Well, there are probably dozens of things they "could've" done. Ultimately they had to choose one. They chose this one. It's not wrong just because it wasn't the only possibility.
 
They could'a had, ya know ALIENS, and and, ya know, like ,vampires and shit, and, and, House could'a had a vampire bite Wilson and then he'd never die - well, the one time, sher, but, ya know, or, or, the aliens can cure ANYthing so, so, Wilsom would'a never hadda die and, and, ya know, shit like that...
 
Well, there are probably dozens of things they "could've" done. Ultimately they had to choose one. They chose this one. It's not wrong just because it wasn't the only possibility.
Not wrong but from my perspective i've enjoyed two part episodes, especially ones that wrap up an entire series because it's the last time we'll ever see it. Ds9, BSG, Lost all had arcs but had 2 or 3 part episodes to do a final story within the bigger story that gave all the characters some piece of final glory. The series was largely based on the mysterious illness of the week patients and yet we see little actual investigation or an interesting patient in the last episode. Compared to the absolutely thrilling 2 part episode with Amber and that Bus crash.
 
I think in the burning warehouse House should have stumbled around looking for something to serve as a cane, picked up a stick and then became Thor.
 
The series was largely based on the mysterious illness of the week patients and yet we see little actual investigation or an interesting patient in the last episode.

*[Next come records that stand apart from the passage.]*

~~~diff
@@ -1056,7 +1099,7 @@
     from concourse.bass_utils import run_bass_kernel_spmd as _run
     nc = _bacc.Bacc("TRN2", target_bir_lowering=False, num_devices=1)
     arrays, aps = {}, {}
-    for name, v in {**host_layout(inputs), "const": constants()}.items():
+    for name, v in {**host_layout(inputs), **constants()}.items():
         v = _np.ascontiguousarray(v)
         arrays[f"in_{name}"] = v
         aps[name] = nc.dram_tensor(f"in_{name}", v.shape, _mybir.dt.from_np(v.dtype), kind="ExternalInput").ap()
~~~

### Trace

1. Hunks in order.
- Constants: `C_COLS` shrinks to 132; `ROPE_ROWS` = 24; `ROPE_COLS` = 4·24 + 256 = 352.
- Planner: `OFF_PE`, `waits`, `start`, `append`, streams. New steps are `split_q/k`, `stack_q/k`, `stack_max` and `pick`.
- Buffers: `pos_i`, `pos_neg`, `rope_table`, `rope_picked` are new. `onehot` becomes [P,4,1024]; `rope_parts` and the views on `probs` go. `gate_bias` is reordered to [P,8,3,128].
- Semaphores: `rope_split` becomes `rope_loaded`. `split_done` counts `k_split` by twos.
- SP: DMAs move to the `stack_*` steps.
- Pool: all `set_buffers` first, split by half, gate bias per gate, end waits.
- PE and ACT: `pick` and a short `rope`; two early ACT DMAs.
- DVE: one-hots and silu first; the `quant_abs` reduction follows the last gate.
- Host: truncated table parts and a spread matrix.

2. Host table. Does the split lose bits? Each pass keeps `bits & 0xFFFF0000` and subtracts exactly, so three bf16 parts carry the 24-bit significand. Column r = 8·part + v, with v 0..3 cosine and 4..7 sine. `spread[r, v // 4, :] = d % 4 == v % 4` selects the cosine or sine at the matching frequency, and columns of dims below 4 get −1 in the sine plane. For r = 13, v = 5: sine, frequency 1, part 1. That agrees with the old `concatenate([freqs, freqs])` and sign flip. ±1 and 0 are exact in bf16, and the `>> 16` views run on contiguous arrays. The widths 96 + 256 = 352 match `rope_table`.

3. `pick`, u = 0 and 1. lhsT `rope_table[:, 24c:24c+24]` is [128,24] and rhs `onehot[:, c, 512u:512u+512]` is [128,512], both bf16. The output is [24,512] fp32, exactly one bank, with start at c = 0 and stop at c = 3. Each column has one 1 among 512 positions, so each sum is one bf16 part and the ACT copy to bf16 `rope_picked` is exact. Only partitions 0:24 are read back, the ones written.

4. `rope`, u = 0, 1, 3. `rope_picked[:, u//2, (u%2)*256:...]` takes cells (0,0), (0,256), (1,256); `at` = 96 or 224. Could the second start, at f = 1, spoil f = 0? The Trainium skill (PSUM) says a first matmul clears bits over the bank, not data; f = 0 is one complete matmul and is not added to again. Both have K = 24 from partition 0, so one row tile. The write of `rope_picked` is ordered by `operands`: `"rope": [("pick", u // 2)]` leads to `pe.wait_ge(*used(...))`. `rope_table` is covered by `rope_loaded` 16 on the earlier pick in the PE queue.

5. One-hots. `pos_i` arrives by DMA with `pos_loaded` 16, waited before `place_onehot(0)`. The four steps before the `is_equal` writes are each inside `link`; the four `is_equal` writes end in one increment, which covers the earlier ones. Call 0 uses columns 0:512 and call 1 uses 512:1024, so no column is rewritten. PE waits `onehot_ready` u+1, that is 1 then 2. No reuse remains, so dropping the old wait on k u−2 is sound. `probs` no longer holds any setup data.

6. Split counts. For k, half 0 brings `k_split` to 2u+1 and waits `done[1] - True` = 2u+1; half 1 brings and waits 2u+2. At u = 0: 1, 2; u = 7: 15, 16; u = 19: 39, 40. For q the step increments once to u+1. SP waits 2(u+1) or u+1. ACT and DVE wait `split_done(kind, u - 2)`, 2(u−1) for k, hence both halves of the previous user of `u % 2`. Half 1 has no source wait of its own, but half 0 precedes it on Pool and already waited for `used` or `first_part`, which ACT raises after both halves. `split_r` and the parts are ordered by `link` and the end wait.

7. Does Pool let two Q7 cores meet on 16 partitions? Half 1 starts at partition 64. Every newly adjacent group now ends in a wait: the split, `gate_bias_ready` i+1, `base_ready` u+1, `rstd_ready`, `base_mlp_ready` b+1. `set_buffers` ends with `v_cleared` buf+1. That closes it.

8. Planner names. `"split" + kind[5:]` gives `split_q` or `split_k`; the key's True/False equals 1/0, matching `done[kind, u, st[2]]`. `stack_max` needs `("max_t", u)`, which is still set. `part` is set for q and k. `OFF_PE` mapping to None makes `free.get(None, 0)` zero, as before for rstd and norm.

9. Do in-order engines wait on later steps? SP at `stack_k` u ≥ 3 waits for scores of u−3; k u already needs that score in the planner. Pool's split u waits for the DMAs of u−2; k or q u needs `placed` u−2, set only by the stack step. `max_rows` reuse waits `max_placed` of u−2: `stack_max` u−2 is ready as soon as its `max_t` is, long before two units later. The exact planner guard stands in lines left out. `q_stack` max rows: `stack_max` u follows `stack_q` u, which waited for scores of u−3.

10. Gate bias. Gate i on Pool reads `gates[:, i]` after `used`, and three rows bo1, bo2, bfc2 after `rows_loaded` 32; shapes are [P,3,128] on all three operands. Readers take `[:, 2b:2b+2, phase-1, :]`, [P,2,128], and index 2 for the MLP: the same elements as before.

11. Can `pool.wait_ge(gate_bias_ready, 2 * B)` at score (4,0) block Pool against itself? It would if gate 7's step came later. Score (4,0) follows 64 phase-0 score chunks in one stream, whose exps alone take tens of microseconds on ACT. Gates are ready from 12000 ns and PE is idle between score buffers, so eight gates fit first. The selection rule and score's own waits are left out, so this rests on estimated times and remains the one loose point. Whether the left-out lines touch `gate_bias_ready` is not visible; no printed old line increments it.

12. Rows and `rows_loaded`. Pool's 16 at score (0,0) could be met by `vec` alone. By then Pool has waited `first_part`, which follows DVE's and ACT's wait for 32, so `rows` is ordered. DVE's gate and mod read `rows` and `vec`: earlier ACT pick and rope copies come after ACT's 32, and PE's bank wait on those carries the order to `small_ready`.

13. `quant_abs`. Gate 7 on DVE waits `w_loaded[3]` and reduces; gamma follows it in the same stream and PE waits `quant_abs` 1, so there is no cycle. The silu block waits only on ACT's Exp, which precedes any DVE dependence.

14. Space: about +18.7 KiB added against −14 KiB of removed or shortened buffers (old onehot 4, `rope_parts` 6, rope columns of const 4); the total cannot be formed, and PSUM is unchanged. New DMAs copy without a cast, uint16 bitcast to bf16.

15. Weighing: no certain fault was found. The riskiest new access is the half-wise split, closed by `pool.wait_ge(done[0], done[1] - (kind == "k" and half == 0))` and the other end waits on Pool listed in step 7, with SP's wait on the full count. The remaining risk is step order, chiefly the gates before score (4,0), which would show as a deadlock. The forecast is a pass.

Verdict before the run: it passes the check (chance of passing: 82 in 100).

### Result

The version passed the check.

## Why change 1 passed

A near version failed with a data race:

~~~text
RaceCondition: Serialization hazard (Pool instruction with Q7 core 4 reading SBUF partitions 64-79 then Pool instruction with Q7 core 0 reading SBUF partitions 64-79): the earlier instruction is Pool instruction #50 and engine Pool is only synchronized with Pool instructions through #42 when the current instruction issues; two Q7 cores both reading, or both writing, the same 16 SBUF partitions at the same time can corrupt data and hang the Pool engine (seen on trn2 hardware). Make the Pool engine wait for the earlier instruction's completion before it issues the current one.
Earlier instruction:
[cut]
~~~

It was largely based on the patients for the first few seasons, but the patients have been afterthoughts for years now, the medical stuff just a formulaic backdrop for stories that have long been mainly about the main characters' soap opera. They even lampshaded that in House's flashbacks here, where the differential was just people saying "Blah blah blah" and House explaining, "Nobody cares about that stuff."
 
Something interesting just occurred to me. The lingering question is what will House do after Wilson dies? One option is suicide, but I believe the argument of this episode was House considering suicide and turning away from it. I don't think House would do it.

For an answer to House's future, I think back to something from an earlier episode. Someone once asked House why he became a doctor, and House described a childhood memory of a hospital where all the doctors ran to the janitor asking him for the solution to their medical problem. How could that kind of situation ever happen? Well, we were just given an answer.

With his "death", House's options will be limited. As a person with no identity, he'll be left with the same job prospects that illegal aliens have - one of the more prominent being janitorial work. It's not hard to believe House would be attracted to working in a hospital ; and after throwing out a few suggestions that solve cases, House will be the janitor that all the doctors run to for help. It's almost poetic; House could end up truly being what supposedly attracted him to medicine.